3. RAID Organizations and Levels
Different RAID organizations were defined based on different combinations of the two factors of granularity of data interleaving (striping) and pattern used to compute redundant information. In the initial proposal, levels 1 through 5 of RAID were proposed, and two additional levels—0 and 6—were added later.
RAID level 0 uses data striping, has no redundant data, and hence has the best write performance since updates do not have to be duplicated. It splits data evenly across two or more disks. However, its read performance is not as good as RAID level 1, which uses mirrored disks. In the latter, performance improvement is possible by scheduling a read request to the disk with shortest expected seek and rotational delay. RAID level 2 uses memory-style redundancy by using Hamming codes, which contain parity bits for distinct overlapping subsets of components. Thus, in one particular version of this level, three redundant disks suffice for four original disks, whereas with mirroring—as in level 1—four would be required. Level 2 includes both error detection and correction, although detection is generally not required because broken disks identify themselves.

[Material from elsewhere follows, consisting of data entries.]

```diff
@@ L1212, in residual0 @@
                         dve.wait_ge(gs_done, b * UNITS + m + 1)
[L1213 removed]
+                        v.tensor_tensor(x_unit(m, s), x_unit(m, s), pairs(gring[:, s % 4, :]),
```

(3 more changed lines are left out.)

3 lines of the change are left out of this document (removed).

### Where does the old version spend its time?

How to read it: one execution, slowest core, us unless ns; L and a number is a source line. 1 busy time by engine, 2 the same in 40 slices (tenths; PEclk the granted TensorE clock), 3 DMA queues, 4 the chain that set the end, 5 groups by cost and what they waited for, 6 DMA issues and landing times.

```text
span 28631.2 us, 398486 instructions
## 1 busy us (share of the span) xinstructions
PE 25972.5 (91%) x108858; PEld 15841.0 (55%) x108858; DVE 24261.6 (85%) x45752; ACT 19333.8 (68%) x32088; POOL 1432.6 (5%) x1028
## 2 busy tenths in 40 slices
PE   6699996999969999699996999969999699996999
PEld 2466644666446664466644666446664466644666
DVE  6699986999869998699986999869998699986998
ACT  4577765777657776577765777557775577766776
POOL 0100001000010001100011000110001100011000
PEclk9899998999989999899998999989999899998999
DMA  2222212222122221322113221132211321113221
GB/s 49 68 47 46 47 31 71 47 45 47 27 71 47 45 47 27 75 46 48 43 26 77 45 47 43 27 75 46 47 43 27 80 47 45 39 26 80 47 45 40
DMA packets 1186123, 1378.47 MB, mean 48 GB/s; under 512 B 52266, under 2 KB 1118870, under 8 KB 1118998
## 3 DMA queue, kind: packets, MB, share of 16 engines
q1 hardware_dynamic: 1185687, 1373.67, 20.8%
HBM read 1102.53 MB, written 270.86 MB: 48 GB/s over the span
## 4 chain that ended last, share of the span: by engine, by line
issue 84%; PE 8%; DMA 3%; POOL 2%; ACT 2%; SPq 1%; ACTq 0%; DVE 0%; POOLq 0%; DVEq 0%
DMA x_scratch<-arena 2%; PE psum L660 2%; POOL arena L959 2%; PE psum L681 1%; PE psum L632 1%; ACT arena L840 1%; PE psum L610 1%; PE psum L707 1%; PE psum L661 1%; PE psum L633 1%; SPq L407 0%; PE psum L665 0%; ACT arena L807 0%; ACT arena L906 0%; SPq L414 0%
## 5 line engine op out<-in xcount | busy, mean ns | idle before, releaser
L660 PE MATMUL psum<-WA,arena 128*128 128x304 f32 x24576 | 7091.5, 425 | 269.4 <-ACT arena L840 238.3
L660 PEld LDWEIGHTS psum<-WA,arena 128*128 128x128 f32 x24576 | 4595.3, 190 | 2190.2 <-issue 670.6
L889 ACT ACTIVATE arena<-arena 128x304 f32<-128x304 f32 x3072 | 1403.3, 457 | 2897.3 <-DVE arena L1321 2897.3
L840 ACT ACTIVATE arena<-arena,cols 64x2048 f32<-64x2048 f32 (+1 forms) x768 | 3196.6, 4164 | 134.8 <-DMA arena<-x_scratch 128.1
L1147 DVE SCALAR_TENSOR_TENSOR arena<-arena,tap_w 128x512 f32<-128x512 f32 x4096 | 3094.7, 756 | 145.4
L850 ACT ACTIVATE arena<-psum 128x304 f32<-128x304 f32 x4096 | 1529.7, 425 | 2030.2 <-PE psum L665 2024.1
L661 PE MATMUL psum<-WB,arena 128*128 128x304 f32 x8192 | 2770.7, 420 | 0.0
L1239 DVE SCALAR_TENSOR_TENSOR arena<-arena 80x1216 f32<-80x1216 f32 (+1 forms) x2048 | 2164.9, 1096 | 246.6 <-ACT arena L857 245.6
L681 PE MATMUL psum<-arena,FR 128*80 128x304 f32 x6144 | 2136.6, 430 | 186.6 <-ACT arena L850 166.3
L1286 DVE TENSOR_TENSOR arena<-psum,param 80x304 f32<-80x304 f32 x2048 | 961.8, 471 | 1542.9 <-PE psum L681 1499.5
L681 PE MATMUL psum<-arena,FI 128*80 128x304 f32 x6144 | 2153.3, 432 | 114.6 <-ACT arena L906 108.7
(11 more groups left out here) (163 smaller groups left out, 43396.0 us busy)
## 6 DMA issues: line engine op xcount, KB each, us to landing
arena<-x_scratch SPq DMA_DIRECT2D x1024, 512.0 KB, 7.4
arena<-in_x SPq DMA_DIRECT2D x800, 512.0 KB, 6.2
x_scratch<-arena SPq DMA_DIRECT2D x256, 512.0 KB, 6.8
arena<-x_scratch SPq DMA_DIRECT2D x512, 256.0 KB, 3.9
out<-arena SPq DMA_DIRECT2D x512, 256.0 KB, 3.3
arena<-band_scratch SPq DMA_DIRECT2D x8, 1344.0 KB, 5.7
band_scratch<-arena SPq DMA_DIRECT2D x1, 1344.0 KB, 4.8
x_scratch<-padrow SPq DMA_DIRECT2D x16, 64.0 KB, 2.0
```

RAID level 3 uses a single parity disk relying on the disk controller to figure out which disk has failed. Levels 4 and 5 use block-level data striping, with level 5 distributing data and parity information across all disks. Figure 17.14(b) shows an illustration of RAID level 5, where parity is shown with subscript p. If one disk fails, the missing data is calculated based on the parity available from the remaining disks. Finally, RAID level 6 applies the so-called P + Q redundancy scheme using Reed-Soloman codes to protect against up to two disk failures by using just two redundant disks.
Rebuilding in case of disk failure is easiest for RAID level 1. Other levels require the reconstruction of a failed disk by reading multiple disks. Level 1 is used for critical applications such as storing logs of transactions. Levels 3 and 5 are preferred for large volume storage, with level 3 providing higher transfer rates. Most popular use of RAID technology currently uses level 0 (with striping), level 1 (with mirroring), and level 5 with an extra drive for parity. A combination of multiple RAID levels are also used – for example, 0+1 combines striping and mirroring using a minimum of four disks. Other nonstandard RAID levels include: RAID 1.5, RAID 7, RAID-DP, RAID S or Parity RAID, Matrix RAID, RAID-K, RAID-Z, RAIDn, Linux MD RAID 10, IBM ServeRAID 1E, and unRAID. A discussion of these nonstandard levels is beyond the scope of this book. Designers of a RAID setup for a given application mix have to confront many design decisions such as the level of RAID, the number of disks, the choice of parity schemes, and grouping of disks for block-level striping. Detailed performance studies on small reads and writes (referring to I/O requests for one striping unit) and large reads and writes (referring to I/O requests for one stripe unit from each disk in an error-correction group) have been performed.